Two lines mark the range in the entries below: the one holding "(0,2), (0,5), (1,1)." and the one holding "rises in piece". Set down those two and all lines between them, exactly.
# # # # #
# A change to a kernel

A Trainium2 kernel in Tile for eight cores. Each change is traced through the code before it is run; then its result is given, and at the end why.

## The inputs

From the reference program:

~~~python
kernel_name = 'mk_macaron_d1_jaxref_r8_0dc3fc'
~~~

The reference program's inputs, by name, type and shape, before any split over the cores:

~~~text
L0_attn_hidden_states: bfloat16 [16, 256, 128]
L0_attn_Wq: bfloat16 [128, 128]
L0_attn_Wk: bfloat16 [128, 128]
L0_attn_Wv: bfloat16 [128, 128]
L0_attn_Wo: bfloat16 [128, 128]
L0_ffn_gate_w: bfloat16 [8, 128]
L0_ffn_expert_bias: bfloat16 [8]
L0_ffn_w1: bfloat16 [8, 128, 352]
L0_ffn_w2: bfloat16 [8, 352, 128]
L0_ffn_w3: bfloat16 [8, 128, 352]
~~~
# # # # #
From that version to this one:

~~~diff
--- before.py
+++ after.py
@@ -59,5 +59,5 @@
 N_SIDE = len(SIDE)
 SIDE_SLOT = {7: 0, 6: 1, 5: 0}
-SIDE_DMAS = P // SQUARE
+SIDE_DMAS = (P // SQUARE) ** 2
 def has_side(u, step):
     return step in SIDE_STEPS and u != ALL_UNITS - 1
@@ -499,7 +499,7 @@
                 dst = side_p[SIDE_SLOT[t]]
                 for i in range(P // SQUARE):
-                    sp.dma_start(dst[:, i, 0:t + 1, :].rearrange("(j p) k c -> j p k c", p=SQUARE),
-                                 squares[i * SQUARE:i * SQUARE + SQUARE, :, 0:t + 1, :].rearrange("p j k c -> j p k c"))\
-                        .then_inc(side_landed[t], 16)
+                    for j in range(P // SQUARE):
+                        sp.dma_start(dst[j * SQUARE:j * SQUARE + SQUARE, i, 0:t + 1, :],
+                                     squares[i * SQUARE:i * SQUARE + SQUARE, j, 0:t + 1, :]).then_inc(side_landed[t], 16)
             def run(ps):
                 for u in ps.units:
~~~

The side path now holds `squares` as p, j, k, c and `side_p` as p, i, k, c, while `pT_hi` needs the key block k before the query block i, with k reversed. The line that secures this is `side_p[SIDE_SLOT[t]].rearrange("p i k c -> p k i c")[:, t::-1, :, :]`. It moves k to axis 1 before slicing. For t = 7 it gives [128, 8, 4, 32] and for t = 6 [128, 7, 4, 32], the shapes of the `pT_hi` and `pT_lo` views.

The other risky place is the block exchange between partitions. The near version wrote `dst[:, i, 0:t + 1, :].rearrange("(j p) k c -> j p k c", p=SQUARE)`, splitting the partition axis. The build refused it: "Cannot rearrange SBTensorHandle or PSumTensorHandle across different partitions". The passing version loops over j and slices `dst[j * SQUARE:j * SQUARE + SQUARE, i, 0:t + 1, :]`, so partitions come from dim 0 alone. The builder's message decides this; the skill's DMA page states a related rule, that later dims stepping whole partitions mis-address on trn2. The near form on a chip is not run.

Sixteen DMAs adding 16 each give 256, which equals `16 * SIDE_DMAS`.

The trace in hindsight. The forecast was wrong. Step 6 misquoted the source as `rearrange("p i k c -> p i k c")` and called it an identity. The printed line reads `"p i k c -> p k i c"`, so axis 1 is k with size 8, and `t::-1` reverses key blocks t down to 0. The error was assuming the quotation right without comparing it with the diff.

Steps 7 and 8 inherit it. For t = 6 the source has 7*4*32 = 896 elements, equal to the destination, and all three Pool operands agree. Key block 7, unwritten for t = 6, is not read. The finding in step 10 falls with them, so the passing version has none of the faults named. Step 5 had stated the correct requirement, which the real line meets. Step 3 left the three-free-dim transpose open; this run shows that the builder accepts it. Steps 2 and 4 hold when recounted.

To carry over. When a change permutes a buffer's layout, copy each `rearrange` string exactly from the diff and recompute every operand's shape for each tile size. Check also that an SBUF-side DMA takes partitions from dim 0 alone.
# # # # #
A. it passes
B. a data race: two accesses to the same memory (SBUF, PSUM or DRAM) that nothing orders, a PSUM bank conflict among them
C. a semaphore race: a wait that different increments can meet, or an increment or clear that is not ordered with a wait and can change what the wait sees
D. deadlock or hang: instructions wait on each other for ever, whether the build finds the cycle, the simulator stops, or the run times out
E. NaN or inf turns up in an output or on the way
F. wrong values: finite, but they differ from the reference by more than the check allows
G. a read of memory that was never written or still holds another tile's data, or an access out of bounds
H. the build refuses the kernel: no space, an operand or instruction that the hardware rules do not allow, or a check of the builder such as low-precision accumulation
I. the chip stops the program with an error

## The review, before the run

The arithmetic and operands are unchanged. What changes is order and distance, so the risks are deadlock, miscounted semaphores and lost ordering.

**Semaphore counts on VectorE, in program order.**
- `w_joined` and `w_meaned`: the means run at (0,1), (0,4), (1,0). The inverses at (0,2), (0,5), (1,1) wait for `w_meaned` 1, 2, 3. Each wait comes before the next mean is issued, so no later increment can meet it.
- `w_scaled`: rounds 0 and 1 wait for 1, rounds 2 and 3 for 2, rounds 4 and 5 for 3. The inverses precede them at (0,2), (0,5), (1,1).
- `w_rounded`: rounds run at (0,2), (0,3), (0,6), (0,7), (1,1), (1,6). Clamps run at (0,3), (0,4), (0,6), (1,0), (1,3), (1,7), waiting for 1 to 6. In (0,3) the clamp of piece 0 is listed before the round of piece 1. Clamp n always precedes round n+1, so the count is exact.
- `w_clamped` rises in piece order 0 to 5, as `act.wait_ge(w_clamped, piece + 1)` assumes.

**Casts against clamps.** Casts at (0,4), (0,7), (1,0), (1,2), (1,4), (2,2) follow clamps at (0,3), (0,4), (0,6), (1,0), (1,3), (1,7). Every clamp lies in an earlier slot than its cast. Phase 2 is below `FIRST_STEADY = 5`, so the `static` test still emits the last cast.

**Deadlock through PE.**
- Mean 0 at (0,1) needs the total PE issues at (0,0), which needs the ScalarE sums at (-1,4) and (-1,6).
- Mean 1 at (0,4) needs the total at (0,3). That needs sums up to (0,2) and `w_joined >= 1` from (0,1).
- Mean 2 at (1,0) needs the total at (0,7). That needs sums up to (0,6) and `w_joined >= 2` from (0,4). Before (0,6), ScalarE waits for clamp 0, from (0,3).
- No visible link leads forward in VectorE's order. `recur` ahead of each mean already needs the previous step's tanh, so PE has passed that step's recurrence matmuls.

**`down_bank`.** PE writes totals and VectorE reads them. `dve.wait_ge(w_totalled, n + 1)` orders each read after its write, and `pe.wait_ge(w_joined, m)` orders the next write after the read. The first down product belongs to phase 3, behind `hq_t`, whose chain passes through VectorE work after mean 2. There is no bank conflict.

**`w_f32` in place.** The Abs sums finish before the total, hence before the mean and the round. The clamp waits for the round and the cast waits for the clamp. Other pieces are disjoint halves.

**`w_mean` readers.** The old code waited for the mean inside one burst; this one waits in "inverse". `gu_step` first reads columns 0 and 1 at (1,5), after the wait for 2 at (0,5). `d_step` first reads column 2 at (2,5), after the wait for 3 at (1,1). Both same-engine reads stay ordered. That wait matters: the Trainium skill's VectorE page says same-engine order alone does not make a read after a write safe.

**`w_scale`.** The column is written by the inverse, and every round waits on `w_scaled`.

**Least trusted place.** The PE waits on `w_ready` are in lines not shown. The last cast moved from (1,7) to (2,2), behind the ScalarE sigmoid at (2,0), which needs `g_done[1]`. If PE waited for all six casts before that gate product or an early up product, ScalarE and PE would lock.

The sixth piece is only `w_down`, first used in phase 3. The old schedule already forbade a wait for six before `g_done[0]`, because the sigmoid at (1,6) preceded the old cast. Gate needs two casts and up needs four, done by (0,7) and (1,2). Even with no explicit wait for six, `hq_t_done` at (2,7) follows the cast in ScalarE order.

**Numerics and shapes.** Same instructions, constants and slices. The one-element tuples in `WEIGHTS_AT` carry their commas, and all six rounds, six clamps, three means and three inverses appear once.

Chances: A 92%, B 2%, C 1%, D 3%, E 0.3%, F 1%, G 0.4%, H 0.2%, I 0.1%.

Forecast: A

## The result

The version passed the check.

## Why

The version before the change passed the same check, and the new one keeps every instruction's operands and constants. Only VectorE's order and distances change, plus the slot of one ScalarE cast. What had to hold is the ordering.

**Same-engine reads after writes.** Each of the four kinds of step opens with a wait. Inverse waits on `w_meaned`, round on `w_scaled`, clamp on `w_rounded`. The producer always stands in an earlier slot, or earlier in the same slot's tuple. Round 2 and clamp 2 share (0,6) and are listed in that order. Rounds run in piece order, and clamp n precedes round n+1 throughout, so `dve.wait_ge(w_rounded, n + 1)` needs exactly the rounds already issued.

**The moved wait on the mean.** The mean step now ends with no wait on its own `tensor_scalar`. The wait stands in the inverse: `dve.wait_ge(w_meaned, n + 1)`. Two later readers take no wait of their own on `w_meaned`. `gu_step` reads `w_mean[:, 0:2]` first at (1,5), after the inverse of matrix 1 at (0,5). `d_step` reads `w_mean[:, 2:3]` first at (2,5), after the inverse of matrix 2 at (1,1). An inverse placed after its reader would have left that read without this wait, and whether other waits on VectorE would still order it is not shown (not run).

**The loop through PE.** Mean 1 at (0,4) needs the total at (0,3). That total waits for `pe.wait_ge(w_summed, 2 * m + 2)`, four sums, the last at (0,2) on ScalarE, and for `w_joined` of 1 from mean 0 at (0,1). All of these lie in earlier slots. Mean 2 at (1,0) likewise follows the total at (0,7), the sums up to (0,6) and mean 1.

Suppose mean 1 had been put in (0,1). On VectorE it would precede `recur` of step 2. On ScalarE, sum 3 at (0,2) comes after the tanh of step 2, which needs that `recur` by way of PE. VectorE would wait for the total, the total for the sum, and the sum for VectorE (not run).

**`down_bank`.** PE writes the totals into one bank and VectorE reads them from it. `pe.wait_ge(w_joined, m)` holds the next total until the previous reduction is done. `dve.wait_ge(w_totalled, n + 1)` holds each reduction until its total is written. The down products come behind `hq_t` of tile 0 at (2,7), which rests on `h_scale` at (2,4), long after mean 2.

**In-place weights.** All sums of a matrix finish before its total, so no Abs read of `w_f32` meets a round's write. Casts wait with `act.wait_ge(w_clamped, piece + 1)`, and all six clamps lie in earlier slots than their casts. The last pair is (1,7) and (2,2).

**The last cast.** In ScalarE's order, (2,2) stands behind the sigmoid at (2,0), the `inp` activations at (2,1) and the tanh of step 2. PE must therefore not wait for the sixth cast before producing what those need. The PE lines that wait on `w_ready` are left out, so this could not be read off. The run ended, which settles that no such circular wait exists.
# # # # #
OUTPUT BELOW:
- `w_scaled`: rounds 0 and 1 wait for 1, rounds 2 and 3 for 2, rounds 4 and 5 for 3. The inverses precede them at (0,2), (0,5), (1,1).
- `w_rounded`: rounds run at (0,2), (0,3), (0,6), (0,7), (1,1), (1,6). Clamps run at (0,3), (0,4), (0,6), (1,0), (1,3), (1,7), waiting for 1 to 6. In (0,3) the clamp of piece 0 is listed before the round of piece 1. Clamp n always precedes round n+1, so the count is exact.
- `w_clamped` rises in piece order 0 to 5, as `act.wait_ge(w_clamped, piece + 1)` assumes.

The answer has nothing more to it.